Publication information
- Publisher: Marvel Comics
- First appearance: Friendly Neighborhood Spider-Man #1 (October 2005)
- Created by: Peter David Mike Wieringo

In-story information
- Notable aliases: Tommy
- Abilities: Mental control over seemingly all mechanical or machine based devices no matter how simple or elaborate.; Analyzing sensors can protract from fingertips that puncture a person's flesh to gain DNA samples.;

= Tracer (Marvel Comics) =

Tracer is a supervillain appearing in American comic books published by Marvel Comics. The character is usually depicted as an enemy of Spider-Man. His first appearance was in Friendly Neighborhood Spider-Man #1.

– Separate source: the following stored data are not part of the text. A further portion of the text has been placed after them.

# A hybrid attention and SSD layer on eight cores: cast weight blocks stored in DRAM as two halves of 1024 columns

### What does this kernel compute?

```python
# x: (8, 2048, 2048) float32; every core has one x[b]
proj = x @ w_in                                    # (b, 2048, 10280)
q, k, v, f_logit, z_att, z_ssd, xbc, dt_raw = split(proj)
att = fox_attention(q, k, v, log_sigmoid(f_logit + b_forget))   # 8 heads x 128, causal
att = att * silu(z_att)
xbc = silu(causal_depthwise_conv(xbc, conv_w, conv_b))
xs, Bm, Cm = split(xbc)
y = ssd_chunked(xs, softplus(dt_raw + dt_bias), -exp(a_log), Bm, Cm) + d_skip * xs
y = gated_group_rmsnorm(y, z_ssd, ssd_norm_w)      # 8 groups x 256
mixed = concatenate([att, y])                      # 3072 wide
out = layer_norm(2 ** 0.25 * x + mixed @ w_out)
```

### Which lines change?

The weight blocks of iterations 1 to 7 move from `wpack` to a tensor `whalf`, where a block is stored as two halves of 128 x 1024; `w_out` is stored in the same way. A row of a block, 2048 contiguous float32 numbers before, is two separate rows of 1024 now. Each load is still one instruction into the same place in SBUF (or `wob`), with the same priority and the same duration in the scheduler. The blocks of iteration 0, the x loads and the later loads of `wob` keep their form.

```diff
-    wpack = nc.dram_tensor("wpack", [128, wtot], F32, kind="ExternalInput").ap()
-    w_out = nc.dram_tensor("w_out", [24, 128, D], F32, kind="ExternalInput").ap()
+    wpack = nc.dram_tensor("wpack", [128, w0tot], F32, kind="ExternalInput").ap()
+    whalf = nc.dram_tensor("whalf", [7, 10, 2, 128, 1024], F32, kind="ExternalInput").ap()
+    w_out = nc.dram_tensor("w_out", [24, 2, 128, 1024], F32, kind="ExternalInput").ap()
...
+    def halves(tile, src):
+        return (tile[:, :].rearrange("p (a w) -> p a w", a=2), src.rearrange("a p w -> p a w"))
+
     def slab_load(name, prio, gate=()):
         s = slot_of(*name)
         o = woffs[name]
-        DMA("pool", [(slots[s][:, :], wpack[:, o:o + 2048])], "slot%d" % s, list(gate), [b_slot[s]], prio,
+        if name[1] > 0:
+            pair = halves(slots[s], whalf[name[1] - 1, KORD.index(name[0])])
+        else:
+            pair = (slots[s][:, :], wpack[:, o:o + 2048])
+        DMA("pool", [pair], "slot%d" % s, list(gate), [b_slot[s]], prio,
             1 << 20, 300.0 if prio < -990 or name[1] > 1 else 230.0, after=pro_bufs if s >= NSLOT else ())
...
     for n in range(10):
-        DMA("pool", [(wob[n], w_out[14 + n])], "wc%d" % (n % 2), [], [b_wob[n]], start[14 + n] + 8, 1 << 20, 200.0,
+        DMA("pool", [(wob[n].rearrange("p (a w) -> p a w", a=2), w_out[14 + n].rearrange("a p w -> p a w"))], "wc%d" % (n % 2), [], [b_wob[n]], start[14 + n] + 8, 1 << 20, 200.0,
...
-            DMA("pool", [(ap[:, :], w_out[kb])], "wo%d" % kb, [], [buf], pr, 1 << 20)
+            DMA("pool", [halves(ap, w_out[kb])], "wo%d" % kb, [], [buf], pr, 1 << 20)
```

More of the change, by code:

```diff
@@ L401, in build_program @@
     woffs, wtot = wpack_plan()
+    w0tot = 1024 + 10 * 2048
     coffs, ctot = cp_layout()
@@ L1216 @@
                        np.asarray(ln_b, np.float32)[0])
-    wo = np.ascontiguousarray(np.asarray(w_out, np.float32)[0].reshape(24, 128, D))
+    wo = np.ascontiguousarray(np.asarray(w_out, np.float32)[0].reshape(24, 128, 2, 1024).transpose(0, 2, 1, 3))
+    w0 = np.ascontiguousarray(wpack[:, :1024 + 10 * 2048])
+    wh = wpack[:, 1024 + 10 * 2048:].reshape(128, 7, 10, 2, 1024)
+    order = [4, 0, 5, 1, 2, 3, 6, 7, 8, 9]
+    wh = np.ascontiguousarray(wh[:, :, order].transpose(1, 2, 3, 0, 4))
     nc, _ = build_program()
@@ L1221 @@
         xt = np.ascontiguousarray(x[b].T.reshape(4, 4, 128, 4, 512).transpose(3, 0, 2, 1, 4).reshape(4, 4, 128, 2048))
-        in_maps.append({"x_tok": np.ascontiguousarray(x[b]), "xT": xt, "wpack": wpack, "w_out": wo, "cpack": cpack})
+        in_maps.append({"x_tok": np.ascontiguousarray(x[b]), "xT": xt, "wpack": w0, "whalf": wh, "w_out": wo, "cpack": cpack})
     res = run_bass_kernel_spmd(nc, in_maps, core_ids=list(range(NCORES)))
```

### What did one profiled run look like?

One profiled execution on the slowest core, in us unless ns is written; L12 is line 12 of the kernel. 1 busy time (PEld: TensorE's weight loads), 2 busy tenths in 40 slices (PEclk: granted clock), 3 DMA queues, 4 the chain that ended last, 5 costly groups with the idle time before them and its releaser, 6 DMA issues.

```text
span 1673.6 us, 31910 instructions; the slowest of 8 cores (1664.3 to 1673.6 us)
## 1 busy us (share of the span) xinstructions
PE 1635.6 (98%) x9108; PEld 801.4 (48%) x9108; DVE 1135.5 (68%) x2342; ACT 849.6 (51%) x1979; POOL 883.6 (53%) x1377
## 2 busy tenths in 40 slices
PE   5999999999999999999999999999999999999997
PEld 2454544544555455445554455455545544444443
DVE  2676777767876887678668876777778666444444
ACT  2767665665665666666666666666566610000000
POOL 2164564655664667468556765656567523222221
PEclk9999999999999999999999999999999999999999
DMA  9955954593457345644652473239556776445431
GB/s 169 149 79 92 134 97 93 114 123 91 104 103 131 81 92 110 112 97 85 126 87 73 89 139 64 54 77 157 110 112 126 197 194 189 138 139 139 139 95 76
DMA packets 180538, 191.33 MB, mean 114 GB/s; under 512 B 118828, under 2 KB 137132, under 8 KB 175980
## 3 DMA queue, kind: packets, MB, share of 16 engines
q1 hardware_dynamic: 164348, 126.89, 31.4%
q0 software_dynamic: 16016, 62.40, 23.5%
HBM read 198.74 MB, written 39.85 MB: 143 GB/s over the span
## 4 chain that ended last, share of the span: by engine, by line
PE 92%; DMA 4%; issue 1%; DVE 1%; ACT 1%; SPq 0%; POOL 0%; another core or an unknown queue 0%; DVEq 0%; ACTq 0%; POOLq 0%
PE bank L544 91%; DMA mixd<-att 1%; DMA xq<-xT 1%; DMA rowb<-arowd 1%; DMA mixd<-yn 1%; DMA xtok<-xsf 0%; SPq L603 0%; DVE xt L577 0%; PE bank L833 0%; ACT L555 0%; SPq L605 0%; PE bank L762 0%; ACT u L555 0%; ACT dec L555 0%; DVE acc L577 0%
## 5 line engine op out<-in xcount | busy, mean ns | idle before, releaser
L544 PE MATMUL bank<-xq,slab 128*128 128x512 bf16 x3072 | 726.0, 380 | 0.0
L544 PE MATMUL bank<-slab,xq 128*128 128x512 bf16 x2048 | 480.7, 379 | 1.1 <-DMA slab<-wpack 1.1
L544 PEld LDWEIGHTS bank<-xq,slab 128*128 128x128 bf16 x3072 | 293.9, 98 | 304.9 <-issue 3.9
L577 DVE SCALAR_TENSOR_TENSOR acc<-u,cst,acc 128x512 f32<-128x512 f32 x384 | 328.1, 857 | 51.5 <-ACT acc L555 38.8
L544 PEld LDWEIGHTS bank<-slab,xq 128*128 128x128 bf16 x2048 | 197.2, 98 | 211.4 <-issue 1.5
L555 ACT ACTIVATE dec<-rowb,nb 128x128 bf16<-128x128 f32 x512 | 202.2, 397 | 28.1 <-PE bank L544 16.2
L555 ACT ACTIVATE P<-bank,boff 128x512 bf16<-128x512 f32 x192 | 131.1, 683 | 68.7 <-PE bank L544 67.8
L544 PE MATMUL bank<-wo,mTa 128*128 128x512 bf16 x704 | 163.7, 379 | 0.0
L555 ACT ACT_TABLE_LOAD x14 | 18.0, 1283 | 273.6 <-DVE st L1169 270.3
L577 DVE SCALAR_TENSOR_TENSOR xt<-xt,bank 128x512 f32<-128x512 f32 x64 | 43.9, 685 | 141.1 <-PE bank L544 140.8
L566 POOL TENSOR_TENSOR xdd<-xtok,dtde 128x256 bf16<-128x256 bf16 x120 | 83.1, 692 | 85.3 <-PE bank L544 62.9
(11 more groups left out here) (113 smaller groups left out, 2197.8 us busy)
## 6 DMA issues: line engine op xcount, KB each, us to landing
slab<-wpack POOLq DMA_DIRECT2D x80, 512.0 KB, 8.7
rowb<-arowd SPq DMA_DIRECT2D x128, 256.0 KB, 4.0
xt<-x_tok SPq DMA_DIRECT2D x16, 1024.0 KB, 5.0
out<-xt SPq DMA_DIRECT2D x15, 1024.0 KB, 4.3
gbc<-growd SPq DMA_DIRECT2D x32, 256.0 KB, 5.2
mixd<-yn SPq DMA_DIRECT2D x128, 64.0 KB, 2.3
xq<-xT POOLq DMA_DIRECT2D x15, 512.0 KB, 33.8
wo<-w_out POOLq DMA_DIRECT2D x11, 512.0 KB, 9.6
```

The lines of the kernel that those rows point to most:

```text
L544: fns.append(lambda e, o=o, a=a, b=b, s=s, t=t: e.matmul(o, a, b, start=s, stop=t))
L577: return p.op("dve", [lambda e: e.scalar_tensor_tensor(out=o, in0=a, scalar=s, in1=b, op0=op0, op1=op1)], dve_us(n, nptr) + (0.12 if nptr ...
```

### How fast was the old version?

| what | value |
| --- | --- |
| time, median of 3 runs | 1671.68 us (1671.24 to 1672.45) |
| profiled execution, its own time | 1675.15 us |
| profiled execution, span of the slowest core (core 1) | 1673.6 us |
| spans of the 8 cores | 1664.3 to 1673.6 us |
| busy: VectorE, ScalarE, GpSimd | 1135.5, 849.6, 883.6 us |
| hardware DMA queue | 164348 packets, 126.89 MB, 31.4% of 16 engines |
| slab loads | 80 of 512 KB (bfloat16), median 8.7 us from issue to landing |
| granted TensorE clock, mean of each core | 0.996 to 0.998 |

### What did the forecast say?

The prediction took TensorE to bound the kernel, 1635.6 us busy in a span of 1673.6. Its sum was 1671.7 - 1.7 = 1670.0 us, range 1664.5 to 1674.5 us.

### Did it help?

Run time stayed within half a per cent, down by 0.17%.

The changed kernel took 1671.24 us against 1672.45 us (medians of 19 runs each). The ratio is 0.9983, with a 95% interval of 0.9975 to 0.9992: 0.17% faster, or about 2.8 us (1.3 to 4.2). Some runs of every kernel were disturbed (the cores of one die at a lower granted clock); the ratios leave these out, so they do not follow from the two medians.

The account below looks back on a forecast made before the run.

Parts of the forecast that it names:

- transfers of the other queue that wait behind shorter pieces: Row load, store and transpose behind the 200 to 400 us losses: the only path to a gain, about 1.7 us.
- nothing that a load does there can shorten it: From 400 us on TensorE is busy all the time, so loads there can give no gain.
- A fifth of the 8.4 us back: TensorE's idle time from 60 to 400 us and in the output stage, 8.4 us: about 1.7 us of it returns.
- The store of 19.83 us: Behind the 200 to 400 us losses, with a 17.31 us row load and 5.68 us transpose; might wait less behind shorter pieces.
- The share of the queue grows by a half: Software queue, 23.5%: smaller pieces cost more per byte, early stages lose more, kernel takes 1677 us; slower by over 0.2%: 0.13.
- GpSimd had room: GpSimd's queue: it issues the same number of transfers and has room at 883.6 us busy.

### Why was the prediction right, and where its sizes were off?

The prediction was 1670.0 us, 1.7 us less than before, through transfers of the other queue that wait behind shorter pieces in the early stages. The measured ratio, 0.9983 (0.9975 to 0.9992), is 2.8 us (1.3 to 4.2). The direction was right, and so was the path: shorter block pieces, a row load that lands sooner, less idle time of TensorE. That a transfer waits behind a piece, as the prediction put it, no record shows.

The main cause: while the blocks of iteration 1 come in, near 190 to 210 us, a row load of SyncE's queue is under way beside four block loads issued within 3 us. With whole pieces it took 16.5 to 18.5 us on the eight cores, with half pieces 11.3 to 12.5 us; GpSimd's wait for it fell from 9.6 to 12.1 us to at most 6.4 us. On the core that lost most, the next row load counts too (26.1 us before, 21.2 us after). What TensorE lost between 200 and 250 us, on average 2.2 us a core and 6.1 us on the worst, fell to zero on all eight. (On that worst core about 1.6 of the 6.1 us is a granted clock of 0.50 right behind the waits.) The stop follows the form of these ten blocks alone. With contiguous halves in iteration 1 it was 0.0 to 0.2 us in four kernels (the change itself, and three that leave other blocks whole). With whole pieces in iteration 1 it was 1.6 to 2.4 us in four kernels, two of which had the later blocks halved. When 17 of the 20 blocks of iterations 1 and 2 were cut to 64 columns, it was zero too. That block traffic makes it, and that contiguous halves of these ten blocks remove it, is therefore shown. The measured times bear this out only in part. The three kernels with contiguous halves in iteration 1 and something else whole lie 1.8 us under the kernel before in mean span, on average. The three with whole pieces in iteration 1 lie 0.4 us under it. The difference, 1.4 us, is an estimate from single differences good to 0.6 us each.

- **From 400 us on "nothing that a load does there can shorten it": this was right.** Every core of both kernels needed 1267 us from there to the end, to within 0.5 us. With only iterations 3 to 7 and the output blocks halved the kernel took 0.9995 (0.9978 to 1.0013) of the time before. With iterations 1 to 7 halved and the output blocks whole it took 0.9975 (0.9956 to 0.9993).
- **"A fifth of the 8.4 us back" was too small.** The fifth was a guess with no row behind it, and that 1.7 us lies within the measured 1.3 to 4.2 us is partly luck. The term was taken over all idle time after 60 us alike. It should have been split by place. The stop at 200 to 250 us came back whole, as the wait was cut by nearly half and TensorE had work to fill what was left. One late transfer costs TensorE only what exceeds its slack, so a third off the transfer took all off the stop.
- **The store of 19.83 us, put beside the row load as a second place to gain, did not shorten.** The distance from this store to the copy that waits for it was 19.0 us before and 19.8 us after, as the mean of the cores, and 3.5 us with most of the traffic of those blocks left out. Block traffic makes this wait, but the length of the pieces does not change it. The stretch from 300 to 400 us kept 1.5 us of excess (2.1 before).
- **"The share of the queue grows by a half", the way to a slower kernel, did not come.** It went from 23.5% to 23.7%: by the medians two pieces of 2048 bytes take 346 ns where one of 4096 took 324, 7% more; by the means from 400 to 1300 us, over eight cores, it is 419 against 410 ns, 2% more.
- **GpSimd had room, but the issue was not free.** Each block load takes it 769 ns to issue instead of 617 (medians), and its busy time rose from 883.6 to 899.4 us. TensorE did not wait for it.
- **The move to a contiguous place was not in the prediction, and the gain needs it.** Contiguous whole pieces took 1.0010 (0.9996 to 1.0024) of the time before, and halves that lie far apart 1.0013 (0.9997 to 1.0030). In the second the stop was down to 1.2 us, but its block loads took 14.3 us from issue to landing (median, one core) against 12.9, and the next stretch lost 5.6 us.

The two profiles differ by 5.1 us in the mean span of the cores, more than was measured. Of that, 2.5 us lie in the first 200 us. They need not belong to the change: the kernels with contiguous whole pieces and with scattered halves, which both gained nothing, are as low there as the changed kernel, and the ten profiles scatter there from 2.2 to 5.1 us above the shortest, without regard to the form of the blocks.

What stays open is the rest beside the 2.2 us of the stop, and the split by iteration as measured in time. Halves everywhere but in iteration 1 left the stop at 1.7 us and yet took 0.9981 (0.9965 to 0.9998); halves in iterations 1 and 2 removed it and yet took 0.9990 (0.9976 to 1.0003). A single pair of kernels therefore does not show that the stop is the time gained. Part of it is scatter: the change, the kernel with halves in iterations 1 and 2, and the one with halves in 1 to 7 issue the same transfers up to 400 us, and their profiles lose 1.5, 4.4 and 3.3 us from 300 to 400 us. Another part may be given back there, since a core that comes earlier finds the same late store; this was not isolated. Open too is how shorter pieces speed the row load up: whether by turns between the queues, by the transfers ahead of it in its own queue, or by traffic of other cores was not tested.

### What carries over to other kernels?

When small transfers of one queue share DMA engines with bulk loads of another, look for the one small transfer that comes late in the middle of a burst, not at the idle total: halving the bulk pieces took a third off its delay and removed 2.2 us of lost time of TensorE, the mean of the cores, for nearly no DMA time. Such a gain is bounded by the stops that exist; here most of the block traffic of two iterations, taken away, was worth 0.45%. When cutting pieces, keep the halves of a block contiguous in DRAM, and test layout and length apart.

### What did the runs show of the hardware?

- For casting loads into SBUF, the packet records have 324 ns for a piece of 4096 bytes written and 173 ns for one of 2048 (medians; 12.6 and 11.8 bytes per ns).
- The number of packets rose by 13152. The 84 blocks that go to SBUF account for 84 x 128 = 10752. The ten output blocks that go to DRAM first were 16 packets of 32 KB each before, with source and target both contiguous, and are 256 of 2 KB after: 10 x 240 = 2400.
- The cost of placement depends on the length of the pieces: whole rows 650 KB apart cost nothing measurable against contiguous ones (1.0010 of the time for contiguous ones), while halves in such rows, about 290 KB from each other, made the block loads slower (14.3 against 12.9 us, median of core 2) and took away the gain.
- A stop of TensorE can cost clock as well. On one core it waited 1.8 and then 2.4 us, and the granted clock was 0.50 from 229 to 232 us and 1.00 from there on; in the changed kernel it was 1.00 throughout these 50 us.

==Fictional character biography==
Tracer claims to be a "machine god" that the artificial intelligences of other machines created to worship, alleging that he becomes stronger over time since the more machines worship him the longer he operates. Testing his increasing powers, Tracer robs the Bank of New York, holds off Spider-Man and escapes. Soon after, Tracer takes to the skies in his Flying Wing, claiming he had a bomb he would detonate if New York City fails to pay him a fortune. Spider-Man and Iron Man (Tony Stark) foil his scheme, but Tracer escapes again.

The next night, Tracer infiltrates Stark Tower planning to kill Spider-Man after learning from his machine worshipers that Spider-Man is living there. At the same time, Tracer uses his powers to cause cars to swerve out of control, entire computers grids to crash, and a giant robot to rampage throughout New York as a diversion. Posing as a reserve Avenger named "Tommy" on monitor duty while the other Avengers were busy dealing with Tracer's "machine revolt", Tracer converses with Aunt May until Spider-Man returns and attacks him. During the battle, Tracer analyzes Spider-Man's DNA and determines that Spider-Man is in no condition to fight him. Vowing to rein in his mechanical worshipers and step off the path of divinity for the time being, his skin melts away, revealing his robotic body.

==Powers and abilities==
Tracer is a robotic life form capable of controlling virtually any machine. He can metamorphose his hand into a gun which fires homing bullets capable of zeroing in on specified targets and avoiding all other targets in their pursuit.

He is also equipped with telescopic infrared vision and scanners which can estimate the age, weight, power and threat level of his targets. His fingertips contain hypodermic probes which can obtain DNA, tissue, skin and blood samples, instantly analyzed by his internal systems. He masks his true appearance with an unidentified flesh-like material.